Probably outside of the scope of a quick vid like this, but if you're using a state machine pattern within your own code, changing animations like this can easily be handled more elegantly than a block of if statements, ESPECIALLY if your animation is tied to state. Just have some sort of "onStateEnter" function on your states where you set your animation.
Good stuff! My current game is a track- based music game so all of my character animating is being done on the timeline for this one, but I'll definitely keep this in my bag of tricks for future projects. The more you can calculate programatically, the better!
@@Tarodev Actually, that makes sense. I was just going to make manually animated segments with timeline triggers to branch/loop, but that could potentially help automate at least some of the animation setup. I'll have to weigh my options!
Damn. I wrote my own animation script because I found the cumbersome web of nonsense in the Unity animator not worth the effort for 2D stuff. This seems like it cuts down on that problem though and still allows making the animations in the animation editor. Excellent stuff!
@@Tarodev yeah I tracked time elapsed in the update function and then changed the sprite to the next one in the array when it reaches the duration of a frame. It's pretty basic but it works for the project I'm using it on right now. If I need something more complex though like for a platformer character I will refer back to this video.
Amazing idea. Animated transitions have not been relevant for some of my games over the past few years. I just created a state machine for the MonoBehaviour and just played and adjusted the animation state in the logic state like you showed in the video. It avoids many of the problems of dealing with animators and having to maintain two different state machines.
Holy shit, is this video really only 2 minutes long? It felt much longer, and I mean that in a good way. A lot of information presented very concisely and intelligently. Thank you.
Hey TaroDev! Great video, honestly struggled with animations and the damn spider webs way too much. Actually checked you out after the blackthornprod 3d game dev video, you were a complete machine in that! Thanks for the video mate, have a good one!
This is the most useful Unity tip I've seen in a while. Mecanim is a very useful tool for 3D characters, but so much annoying overkill in many other situations.
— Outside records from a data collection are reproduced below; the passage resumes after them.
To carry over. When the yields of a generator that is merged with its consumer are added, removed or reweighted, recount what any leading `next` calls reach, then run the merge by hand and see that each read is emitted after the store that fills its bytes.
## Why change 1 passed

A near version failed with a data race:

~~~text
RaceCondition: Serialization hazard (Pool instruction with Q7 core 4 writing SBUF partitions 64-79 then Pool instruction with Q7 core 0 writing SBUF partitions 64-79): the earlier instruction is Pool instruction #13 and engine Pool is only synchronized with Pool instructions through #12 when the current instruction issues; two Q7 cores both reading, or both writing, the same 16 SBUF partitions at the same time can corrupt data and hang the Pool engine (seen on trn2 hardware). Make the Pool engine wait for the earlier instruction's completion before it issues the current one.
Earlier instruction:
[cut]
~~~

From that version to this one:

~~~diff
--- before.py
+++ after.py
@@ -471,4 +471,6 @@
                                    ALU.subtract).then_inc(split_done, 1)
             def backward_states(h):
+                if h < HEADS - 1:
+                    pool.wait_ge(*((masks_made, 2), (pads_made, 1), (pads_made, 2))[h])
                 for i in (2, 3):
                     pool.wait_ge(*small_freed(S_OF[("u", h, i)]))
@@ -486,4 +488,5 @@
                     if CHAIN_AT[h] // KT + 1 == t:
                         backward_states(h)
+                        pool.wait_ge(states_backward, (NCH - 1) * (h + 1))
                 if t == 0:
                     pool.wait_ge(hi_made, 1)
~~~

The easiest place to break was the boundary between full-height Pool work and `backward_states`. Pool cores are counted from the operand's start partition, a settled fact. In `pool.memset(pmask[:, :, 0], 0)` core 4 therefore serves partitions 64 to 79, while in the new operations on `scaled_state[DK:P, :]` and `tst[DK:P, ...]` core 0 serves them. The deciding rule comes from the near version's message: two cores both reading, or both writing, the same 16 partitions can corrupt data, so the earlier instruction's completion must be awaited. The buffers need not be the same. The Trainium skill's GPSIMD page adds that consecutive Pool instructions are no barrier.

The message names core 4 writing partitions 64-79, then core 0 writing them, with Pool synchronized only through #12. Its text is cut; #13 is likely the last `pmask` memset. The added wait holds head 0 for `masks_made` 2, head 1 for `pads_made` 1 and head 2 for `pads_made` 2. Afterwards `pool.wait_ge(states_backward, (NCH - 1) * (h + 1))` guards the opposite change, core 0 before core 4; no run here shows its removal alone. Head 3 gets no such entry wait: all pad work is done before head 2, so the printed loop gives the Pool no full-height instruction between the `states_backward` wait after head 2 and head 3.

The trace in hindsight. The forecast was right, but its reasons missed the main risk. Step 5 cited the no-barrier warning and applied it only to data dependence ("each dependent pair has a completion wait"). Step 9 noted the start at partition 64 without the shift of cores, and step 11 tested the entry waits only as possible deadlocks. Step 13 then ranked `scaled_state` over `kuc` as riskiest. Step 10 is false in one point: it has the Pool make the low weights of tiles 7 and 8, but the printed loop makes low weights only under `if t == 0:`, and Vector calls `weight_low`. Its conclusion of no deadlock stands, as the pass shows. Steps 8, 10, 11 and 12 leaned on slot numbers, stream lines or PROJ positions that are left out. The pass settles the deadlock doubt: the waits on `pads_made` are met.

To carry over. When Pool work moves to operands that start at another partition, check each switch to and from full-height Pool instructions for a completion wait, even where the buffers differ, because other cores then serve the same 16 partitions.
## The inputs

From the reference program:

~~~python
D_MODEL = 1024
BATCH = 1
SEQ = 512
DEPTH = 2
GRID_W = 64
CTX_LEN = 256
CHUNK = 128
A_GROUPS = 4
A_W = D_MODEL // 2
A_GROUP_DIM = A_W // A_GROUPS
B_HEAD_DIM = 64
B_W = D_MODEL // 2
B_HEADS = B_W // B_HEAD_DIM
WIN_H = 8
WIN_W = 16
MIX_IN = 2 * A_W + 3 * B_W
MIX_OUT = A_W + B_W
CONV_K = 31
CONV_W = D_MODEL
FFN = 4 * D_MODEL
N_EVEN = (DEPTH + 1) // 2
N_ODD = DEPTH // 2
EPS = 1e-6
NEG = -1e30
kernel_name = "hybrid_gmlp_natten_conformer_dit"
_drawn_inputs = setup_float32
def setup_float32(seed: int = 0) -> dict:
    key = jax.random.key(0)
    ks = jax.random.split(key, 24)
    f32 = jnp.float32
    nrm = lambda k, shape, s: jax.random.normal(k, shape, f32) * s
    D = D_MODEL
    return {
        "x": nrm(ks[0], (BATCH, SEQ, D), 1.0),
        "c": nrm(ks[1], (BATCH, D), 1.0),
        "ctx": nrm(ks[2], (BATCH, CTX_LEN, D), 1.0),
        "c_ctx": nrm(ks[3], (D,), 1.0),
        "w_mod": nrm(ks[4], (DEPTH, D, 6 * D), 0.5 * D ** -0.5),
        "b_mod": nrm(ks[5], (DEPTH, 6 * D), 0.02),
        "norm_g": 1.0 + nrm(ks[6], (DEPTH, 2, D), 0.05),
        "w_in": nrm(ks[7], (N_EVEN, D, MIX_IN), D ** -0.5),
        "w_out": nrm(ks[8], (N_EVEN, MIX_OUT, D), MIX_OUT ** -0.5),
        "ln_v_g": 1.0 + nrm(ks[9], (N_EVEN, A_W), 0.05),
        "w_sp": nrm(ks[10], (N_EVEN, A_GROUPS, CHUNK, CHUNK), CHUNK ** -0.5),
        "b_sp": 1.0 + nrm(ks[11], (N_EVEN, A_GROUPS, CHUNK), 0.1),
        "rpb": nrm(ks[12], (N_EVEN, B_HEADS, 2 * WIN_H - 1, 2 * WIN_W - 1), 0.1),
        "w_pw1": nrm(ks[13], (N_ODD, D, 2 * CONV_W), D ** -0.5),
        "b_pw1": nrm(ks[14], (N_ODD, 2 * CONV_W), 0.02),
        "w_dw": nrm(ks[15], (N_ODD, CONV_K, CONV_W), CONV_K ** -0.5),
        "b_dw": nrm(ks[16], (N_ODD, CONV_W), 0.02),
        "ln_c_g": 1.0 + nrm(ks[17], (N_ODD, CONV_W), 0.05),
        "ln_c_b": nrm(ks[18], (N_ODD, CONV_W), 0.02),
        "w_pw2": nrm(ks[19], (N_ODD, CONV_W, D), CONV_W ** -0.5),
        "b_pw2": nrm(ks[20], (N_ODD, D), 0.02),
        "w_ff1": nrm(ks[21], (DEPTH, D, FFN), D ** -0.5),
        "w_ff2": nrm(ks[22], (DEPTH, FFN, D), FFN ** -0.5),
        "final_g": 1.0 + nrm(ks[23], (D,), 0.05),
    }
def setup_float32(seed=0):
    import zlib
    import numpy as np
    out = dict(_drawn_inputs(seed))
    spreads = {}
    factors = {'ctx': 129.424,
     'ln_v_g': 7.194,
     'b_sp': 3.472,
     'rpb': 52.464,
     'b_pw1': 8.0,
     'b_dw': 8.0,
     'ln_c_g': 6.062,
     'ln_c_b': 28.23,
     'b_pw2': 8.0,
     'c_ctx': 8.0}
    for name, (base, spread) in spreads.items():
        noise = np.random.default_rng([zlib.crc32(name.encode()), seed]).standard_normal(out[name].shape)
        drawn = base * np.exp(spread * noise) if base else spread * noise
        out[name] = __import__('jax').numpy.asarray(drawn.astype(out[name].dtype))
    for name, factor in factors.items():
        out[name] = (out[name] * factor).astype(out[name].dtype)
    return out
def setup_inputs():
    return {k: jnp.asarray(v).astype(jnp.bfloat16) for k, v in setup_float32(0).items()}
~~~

I experimented with crossfade on a small game but I noted that the animation can get stuck sometimes. I searched online and found several discussions on the topic. It appears that crossfading a non looping animation can get stuck and does not exit the animation even if you are crossfading another one next.
As someone who uses script-based animation switching (i.e. using it to start an attack or dash animation from idle), you should also keep in mind that you can point the animator to an Animation Tree, allowing you to still use those should you need them. If you have a top-down shooter, for example, you can script the animator to go to an "Attack" animation tree that then uses animator float values for x/y direction to show the correct animation for the chosen direction. This could also work in the example shown here, where you could have two different attack animations depending on whether you're in the air or on the ground,
This is absolutely fantastic, thank you so much! I love doing things through scripting, it just makes so much more sense in my head, and I feel like I have so much more control over how I do things. Never going back to spaghetti trees lol.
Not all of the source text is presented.